Prompt => Word for word, return every record.

##### Data extracts #####

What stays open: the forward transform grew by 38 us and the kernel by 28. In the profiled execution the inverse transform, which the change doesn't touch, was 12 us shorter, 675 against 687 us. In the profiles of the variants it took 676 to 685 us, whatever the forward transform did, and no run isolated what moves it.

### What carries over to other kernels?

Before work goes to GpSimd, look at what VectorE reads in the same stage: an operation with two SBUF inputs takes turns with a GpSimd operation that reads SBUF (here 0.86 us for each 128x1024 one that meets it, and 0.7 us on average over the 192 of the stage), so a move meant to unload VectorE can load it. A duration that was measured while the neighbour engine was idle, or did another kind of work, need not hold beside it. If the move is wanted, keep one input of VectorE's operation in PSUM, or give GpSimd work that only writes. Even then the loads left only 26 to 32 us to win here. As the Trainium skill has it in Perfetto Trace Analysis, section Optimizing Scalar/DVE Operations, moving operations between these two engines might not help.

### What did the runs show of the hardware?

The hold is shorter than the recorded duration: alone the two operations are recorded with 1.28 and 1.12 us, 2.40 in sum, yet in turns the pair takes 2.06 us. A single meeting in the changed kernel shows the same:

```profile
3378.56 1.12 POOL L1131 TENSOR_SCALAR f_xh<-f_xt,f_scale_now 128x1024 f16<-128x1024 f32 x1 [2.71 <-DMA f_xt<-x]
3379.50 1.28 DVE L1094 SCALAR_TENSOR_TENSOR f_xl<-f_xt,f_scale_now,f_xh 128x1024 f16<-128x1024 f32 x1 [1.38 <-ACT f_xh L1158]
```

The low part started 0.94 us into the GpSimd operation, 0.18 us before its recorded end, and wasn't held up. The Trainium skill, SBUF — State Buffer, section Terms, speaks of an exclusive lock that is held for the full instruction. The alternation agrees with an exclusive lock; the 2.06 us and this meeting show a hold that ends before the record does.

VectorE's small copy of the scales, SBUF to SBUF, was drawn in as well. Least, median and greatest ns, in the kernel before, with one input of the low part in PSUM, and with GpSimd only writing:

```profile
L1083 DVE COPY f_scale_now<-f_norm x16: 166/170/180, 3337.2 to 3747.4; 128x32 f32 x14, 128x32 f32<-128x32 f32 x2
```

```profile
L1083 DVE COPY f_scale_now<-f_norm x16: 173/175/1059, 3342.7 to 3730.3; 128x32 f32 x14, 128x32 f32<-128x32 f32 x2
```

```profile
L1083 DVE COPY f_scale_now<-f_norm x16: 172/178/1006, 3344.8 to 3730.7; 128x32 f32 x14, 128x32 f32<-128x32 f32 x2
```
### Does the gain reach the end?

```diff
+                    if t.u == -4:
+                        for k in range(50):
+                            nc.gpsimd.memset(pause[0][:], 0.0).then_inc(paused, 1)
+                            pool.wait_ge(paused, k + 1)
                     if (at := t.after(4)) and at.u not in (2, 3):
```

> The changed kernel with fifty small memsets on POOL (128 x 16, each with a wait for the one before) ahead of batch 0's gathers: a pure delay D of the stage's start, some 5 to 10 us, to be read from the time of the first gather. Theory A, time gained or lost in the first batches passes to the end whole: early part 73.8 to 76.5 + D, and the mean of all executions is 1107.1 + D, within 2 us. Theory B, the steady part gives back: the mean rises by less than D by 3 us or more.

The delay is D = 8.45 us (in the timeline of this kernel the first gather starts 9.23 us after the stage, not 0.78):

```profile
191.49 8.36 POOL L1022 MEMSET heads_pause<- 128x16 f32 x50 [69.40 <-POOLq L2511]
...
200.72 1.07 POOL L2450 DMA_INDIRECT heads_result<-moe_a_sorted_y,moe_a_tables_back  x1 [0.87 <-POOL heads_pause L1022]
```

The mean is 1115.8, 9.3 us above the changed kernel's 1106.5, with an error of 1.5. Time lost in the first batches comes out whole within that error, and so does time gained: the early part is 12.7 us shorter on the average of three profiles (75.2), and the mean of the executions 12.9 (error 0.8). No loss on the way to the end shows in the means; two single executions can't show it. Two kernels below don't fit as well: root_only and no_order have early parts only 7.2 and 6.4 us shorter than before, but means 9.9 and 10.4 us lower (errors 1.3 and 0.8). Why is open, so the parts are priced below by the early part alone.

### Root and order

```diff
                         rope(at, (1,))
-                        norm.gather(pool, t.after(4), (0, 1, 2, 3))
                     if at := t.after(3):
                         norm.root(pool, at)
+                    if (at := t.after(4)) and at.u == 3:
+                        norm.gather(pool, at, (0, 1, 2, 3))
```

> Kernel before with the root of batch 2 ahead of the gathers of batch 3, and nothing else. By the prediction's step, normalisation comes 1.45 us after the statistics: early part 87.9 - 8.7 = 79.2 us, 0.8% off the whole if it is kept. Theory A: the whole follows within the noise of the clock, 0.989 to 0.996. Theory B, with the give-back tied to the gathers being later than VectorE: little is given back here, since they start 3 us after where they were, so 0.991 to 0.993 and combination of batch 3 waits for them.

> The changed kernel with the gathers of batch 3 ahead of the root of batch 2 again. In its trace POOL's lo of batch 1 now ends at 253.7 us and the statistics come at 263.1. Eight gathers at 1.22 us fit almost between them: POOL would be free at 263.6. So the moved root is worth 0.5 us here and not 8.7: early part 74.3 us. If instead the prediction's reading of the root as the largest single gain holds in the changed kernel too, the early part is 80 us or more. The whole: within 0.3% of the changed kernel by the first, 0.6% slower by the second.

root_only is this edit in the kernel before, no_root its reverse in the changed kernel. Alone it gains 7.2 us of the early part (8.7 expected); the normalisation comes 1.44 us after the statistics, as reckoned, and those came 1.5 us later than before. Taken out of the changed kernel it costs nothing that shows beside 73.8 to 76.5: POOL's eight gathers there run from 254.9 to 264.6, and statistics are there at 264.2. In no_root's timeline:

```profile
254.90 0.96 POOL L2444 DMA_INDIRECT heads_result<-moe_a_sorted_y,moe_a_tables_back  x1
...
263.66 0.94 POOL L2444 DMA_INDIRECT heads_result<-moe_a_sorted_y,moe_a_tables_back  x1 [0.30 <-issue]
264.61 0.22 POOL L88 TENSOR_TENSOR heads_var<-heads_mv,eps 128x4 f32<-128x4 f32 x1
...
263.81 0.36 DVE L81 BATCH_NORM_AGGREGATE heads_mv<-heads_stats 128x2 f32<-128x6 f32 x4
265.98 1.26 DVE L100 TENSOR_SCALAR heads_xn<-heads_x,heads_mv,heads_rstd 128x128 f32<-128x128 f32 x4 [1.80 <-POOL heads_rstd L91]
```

#####

Solution below =>
What stays open: the forward transform grew by 38 us and the kernel by 28. In the profiled execution the inverse transform, which the change doesn't touch, was 12 us shorter, 675 against 687 us. In the profiles of the variants it took 676 to 685 us, whatever the forward transform did, and no run isolated what moves it.

### What carries over to other kernels?

Before work goes to GpSimd, look at what VectorE reads in the same stage: an operation with two SBUF inputs takes turns with a GpSimd operation that reads SBUF (here 0.86 us for each 128x1024 one that meets it, and 0.7 us on average over the 192 of the stage), so a move meant to unload VectorE can load it. A duration that was measured while the neighbour engine was idle, or did another kind of work, need not hold beside it. If the move is wanted, keep one input of VectorE's operation in PSUM, or give GpSimd work that only writes. Even then the loads left only 26 to 32 us to win here. As the Trainium skill has it in Perfetto Trace Analysis, section Optimizing Scalar/DVE Operations, moving operations between these two engines might not help.

### What did the runs show of the hardware?

The hold is shorter than the recorded duration: alone the two operations are recorded with 1.28 and 1.12 us, 2.40 in sum, yet in turns the pair takes 2.06 us. A single meeting in the changed kernel shows the same:

```profile
3378.56 1.12 POOL L1131 TENSOR_SCALAR f_xh<-f_xt,f_scale_now 128x1024 f16<-128x1024 f32 x1 [2.71 <-DMA f_xt<-x]
3379.50 1.28 DVE L1094 SCALAR_TENSOR_TENSOR f_xl<-f_xt,f_scale_now,f_xh 128x1024 f16<-128x1024 f32 x1 [1.38 <-ACT f_xh L1158]
```

The low part started 0.94 us into the GpSimd operation, 0.18 us before its recorded end, and wasn't held up. The Trainium skill, SBUF — State Buffer, section Terms, speaks of an exclusive lock that is held for the full instruction. The alternation agrees with an exclusive lock; the 2.06 us and this meeting show a hold that ends before the record does.

VectorE's small copy of the scales, SBUF to SBUF, was drawn in as well. Least, median and greatest ns, in the kernel before, with one input of the low part in PSUM, and with GpSimd only writing:

```profile
L1083 DVE COPY f_scale_now<-f_norm x16: 166/170/180, 3337.2 to 3747.4; 128x32 f32 x14, 128x32 f32<-128x32 f32 x2
```

```profile
L1083 DVE COPY f_scale_now<-f_norm x16: 173/175/1059, 3342.7 to 3730.3; 128x32 f32 x14, 128x32 f32<-128x32 f32 x2
```

```profile
L1083 DVE COPY f_scale_now<-f_norm x16: 172/178/1006, 3344.8 to 3730.7; 128x32 f32 x14, 128x32 f32<-128x32 f32 x2
```
### Does the gain reach the end?

```diff
+                    if t.u == -4:
+                        for k in range(50):
+                            nc.gpsimd.memset(pause[0][:], 0.0).then_inc(paused, 1)
+                            pool.wait_ge(paused, k + 1)
                     if (at := t.after(4)) and at.u not in (2, 3):
```

> The changed kernel with fifty small memsets on POOL (128 x 16, each with a wait for the one before) ahead of batch 0's gathers: a pure delay D of the stage's start, some 5 to 10 us, to be read from the time of the first gather. Theory A, time gained or lost in the first batches passes to the end whole: early part 73.8 to 76.5 + D, and the mean of all executions is 1107.1 + D, within 2 us. Theory B, the steady part gives back: the mean rises by less than D by 3 us or more.

The delay is D = 8.45 us (in the timeline of this kernel the first gather starts 9.23 us after the stage, not 0.78):

```profile
191.49 8.36 POOL L1022 MEMSET heads_pause<- 128x16 f32 x50 [69.40 <-POOLq L2511]
...
200.72 1.07 POOL L2450 DMA_INDIRECT heads_result<-moe_a_sorted_y,moe_a_tables_back  x1 [0.87 <-POOL heads_pause L1022]
```

The mean is 1115.8, 9.3 us above the changed kernel's 1106.5, with an error of 1.5. Time lost in the first batches comes out whole within that error, and so does time gained: the early part is 12.7 us shorter on the average of three profiles (75.2), and the mean of the executions 12.9 (error 0.8). No loss on the way to the end shows in the means; two single executions can't show it. Two kernels below don't fit as well: root_only and no_order have early parts only 7.2 and 6.4 us shorter than before, but means 9.9 and 10.4 us lower (errors 1.3 and 0.8). Why is open, so the parts are priced below by the early part alone.

### Root and order

```diff
                         rope(at, (1,))
-                        norm.gather(pool, t.after(4), (0, 1, 2, 3))
                     if at := t.after(3):
                         norm.root(pool, at)
+                    if (at := t.after(4)) and at.u == 3:
+                        norm.gather(pool, at, (0, 1, 2, 3))
```

> Kernel before with the root of batch 2 ahead of the gathers of batch 3, and nothing else. By the prediction's step, normalisation comes 1.45 us after the statistics: early part 87.9 - 8.7 = 79.2 us, 0.8% off the whole if it is kept. Theory A: the whole follows within the noise of the clock, 0.989 to 0.996. Theory B, with the give-back tied to the gathers being later than VectorE: little is given back here, since they start 3 us after where they were, so 0.991 to 0.993 and combination of batch 3 waits for them.

> The changed kernel with the gathers of batch 3 ahead of the root of batch 2 again. In its trace POOL's lo of batch 1 now ends at 253.7 us and the statistics come at 263.1. Eight gathers at 1.22 us fit almost between them: POOL would be free at 263.6. So the moved root is worth 0.5 us here and not 8.7: early part 74.3 us. If instead the prediction's reading of the root as the largest single gain holds in the changed kernel too, the early part is 80 us or more. The whole: within 0.3% of the changed kernel by the first, 0.6% slower by the second.

root_only is this edit in the kernel before, no_root its reverse in the changed kernel. Alone it gains 7.2 us of the early part (8.7 expected); the normalisation comes 1.44 us after the statistics, as reckoned, and those came 1.5 us later than before. Taken out of the changed kernel it costs nothing that shows beside 73.8 to 76.5: POOL's eight gathers there run from 254.9 to 264.6, and statistics are there at 264.2. In no_root's timeline:

```profile
254.90 0.96 POOL L2444 DMA_INDIRECT heads_result<-moe_a_sorted_y,moe_a_tables_back  x1
...
263.66 0.94 POOL L2444 DMA_INDIRECT heads_result<-moe_a_sorted_y,moe_a_tables_back  x1 [0.30 <-issue]
264.61 0.22 POOL L88 TENSOR_TENSOR heads_var<-heads_mv,eps 128x4 f32<-128x4 f32 x1
...
263.81 0.36 DVE L81 BATCH_NORM_AGGREGATE heads_mv<-heads_stats 128x2 f32<-128x6 f32 x4
265.98 1.26 DVE L100 TENSOR_SCALAR heads_xn<-heads_x,heads_mv,heads_rstd 128x128 f32<-128x128 f32 x4 [1.80 <-POOL heads_rstd L91]
```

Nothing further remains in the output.